Righteous Redeemer, sent to save,
His great power conquered the grave,
Risen Savior, the Hope for man,
Forgiveness of sin, His sovereign plan.

Christ exalted, Spirit move,
Draw us near, dead hearts made new,
Great is the gospel, it’s Your fame,
Christ exalted, we proclaim.

Righteous Redeemer, seated on high,
Holy, Holy, Holy the cry,
He reigns eternal, Savior and King,
Christ Exalted, the praise we sing.

(Bridge)
This myst’ry, Christ in me, the Hope of glory,
This myst’ry, Christ in me, the Hope of glory.

Behind the lines

Co-written with David Ennis, Drew Pearce, and Kevin Schultz.

Behold, my servant shall act wisely; he shall be high and lifted up, and shall be exalted (Isaiah 52:13 ESV).

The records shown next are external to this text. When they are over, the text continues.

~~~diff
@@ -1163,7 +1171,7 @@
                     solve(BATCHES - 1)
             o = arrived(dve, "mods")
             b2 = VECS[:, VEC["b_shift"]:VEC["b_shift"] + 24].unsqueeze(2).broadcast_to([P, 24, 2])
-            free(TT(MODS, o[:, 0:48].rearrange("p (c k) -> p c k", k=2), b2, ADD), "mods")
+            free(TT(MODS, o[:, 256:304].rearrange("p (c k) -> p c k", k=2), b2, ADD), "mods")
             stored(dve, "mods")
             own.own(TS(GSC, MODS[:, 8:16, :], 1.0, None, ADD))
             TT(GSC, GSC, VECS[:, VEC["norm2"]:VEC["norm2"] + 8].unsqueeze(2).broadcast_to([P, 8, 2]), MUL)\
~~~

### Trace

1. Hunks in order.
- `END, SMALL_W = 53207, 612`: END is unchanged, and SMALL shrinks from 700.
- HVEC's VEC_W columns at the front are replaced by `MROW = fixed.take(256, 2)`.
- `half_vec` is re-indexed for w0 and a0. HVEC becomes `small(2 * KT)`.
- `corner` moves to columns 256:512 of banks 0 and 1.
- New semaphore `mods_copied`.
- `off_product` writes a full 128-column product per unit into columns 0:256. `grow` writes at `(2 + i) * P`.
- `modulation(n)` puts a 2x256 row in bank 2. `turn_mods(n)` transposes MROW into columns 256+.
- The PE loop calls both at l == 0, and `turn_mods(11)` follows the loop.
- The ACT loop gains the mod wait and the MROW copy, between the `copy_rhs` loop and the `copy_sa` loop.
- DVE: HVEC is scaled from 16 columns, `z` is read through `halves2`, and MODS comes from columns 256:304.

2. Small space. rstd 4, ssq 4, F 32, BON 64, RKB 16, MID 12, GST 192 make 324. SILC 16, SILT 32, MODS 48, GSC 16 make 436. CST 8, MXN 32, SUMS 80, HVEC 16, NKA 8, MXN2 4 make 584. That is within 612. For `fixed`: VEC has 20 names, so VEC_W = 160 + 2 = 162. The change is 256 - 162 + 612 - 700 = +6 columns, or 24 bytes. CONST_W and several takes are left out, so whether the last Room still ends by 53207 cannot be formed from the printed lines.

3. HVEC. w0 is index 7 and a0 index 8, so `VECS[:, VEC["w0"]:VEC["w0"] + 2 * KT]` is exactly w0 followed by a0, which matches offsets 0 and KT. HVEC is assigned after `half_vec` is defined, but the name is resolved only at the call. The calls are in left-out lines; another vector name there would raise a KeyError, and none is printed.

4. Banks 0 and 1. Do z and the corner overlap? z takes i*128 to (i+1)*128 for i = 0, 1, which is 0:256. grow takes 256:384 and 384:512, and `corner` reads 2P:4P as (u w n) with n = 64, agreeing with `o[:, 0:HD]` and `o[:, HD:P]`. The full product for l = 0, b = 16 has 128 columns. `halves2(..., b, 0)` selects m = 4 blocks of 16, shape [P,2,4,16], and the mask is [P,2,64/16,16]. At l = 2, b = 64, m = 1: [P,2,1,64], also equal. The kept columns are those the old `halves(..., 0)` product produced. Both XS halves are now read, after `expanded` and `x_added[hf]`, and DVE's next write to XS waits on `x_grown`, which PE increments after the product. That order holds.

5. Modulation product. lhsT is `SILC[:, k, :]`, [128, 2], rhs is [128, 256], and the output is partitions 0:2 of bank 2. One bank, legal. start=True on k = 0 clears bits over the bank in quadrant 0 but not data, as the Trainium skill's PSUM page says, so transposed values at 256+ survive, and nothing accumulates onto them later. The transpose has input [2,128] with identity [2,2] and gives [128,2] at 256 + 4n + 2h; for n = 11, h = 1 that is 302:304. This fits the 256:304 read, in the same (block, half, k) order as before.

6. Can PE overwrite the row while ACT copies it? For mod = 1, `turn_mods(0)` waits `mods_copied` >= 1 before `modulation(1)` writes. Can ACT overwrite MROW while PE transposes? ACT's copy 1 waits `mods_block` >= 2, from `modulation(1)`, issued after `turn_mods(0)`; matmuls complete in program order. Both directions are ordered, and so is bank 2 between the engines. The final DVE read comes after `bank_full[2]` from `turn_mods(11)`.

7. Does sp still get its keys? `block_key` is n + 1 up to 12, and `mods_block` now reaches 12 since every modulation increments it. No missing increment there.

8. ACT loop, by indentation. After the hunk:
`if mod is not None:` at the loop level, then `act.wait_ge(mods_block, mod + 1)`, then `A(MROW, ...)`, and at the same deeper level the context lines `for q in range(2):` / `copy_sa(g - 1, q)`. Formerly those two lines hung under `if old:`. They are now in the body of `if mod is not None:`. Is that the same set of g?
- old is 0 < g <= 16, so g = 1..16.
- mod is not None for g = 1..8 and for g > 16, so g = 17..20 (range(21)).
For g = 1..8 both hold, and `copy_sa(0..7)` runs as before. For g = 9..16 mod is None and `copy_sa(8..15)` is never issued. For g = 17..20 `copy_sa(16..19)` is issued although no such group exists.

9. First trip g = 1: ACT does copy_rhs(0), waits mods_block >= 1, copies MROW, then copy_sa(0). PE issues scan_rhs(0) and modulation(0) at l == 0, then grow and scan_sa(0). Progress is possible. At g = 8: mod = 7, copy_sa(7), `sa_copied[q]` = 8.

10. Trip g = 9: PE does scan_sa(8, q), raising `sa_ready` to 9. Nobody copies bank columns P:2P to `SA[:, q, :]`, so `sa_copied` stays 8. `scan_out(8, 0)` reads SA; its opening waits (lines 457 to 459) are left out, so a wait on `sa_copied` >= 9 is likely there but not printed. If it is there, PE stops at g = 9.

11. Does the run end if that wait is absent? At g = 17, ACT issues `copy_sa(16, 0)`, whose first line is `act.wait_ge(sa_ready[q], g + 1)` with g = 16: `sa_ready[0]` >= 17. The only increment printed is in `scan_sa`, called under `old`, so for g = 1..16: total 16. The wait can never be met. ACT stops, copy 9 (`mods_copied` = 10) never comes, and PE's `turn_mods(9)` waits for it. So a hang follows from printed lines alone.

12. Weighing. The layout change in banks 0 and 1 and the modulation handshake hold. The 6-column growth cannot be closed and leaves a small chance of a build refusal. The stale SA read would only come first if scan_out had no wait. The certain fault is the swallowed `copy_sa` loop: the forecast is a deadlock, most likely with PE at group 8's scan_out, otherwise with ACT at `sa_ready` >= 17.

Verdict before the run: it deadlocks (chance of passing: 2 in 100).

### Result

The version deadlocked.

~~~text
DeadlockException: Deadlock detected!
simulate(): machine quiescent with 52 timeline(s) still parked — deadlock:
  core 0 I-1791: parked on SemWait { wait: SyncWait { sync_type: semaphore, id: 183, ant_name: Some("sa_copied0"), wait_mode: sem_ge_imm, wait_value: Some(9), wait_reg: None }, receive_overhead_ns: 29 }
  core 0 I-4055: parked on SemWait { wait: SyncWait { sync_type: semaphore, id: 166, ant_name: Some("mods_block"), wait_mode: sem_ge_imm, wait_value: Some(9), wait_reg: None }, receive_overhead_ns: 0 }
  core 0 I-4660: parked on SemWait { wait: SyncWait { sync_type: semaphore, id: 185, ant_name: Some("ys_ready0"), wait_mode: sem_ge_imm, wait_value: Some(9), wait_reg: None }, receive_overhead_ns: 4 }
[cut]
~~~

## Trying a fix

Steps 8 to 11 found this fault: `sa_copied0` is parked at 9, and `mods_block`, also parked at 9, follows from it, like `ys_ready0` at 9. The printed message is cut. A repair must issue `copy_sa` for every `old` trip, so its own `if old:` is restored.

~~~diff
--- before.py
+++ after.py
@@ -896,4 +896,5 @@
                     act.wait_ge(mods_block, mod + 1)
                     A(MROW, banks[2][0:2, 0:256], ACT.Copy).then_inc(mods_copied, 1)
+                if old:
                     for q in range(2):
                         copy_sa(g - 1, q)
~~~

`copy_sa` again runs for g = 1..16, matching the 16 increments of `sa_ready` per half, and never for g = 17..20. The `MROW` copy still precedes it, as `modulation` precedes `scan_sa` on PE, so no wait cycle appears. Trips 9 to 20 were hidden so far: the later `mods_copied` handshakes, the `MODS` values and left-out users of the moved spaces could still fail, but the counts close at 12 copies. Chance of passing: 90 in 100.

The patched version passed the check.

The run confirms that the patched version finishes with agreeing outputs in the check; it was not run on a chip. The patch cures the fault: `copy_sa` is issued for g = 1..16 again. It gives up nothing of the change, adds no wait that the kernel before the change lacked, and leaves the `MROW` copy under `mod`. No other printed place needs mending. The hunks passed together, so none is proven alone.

The God of our fathers raised Jesus, whom you killed by hanging him on a tree. God exalted him at his right hand as Leader and Savior, to give repentance to Israel and forgiveness of sins. And we are witnesses to these things, and so is the Holy Spirit, whom God has given to those who obey him  (Acts 5:30-32 ESV).

And being found in human form, he humbled himself by becoming obedient to the point of death, even death on a cross. Therefore God has highly exalted him and bestowed on him the name that is above every name, so that at the name of Jesus every knee should bow, in heaven and on earth and under the earth, and every tongue confess that Jesus Christ is Lord, to the glory of God the Father (Philippians 2:8-11 ESV).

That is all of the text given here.